» **EXERCISE DESCRIPTION**: Once you reach the line containing "The chunks of", copy it and every line after it exactly, through the end of the data below.

» **INPUT**:
----
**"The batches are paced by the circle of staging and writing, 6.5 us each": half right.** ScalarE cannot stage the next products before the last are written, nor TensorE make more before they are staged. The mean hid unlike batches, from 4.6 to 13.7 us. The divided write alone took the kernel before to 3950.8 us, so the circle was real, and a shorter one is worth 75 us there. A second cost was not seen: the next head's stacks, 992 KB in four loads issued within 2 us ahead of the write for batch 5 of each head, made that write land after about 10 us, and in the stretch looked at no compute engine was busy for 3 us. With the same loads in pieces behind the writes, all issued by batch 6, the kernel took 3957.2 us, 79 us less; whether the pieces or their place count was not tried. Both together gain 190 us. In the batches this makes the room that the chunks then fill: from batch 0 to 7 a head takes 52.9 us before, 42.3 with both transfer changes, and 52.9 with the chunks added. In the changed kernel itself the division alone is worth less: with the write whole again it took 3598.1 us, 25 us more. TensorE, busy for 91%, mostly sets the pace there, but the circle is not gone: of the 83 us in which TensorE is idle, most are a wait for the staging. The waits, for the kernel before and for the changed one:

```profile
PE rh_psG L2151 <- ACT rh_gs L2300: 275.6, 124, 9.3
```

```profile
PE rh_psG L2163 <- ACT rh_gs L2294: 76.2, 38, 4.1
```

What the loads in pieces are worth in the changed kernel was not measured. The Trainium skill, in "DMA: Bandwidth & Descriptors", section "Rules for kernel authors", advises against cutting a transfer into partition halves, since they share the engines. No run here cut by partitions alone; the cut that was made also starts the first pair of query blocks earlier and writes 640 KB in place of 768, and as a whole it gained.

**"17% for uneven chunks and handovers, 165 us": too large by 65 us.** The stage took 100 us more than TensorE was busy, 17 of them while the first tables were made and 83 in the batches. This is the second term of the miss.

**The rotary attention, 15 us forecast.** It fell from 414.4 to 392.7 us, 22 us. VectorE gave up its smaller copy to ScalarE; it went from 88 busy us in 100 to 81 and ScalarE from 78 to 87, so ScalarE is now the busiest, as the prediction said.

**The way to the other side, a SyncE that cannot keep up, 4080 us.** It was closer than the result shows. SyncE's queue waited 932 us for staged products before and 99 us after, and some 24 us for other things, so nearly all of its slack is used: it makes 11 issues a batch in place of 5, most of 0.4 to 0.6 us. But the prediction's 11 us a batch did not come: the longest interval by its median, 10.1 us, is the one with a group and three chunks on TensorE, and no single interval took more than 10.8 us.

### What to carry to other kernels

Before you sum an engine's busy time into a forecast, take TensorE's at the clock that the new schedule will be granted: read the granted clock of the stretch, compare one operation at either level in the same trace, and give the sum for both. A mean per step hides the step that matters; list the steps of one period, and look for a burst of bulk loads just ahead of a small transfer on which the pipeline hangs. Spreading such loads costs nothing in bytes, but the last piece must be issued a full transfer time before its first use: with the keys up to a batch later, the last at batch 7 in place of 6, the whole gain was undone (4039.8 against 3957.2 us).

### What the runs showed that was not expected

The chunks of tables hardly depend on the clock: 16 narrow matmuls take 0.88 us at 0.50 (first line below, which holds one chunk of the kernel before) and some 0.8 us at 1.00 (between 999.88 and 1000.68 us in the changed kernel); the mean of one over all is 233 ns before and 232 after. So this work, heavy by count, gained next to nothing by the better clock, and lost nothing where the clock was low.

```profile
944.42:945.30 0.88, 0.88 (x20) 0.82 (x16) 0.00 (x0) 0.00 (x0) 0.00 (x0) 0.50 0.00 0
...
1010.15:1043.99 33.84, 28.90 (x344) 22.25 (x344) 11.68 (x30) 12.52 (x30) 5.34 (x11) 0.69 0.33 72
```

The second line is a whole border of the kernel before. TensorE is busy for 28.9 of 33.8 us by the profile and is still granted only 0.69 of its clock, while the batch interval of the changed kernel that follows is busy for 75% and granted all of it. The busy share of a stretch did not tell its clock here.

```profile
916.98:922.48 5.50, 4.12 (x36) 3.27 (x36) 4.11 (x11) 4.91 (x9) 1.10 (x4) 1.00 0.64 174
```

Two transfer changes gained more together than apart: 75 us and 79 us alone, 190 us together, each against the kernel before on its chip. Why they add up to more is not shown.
----
» **ANSWER BOX**:
The chunks of tables hardly depend on the clock: 16 narrow matmuls take 0.88 us at 0.50 (first line below, which holds one chunk of the kernel before) and some 0.8 us at 1.00 (between 999.88 and 1000.68 us in the changed kernel); the mean of one over all is 233 ns before and 232 after. So this work, heavy by count, gained next to nothing by the better clock, and lost nothing where the clock was low.

```profile
944.42:945.30 0.88, 0.88 (x20) 0.82 (x16) 0.00 (x0) 0.00 (x0) 0.00 (x0) 0.50 0.00 0
...
1010.15:1043.99 33.84, 28.90 (x344) 22.25 (x344) 11.68 (x30) 12.52 (x30) 5.34 (x11) 0.69 0.33 72
```

The second line is a whole border of the kernel before. TensorE is busy for 28.9 of 33.8 us by the profile and is still granted only 0.69 of its clock, while the batch interval of the changed kernel that follows is busy for 75% and granted all of it. The busy share of a stretch did not tell its clock here.

```profile
916.98:922.48 5.50, 4.12 (x36) 3.27 (x36) 4.11 (x11) 4.91 (x9) 1.10 (x4) 1.00 0.64 174
```

Two transfer changes gained more together than apart: 75 us and 79 us alone, 190 us together, each against the kernel before on its chip. Why they add up to more is not shown.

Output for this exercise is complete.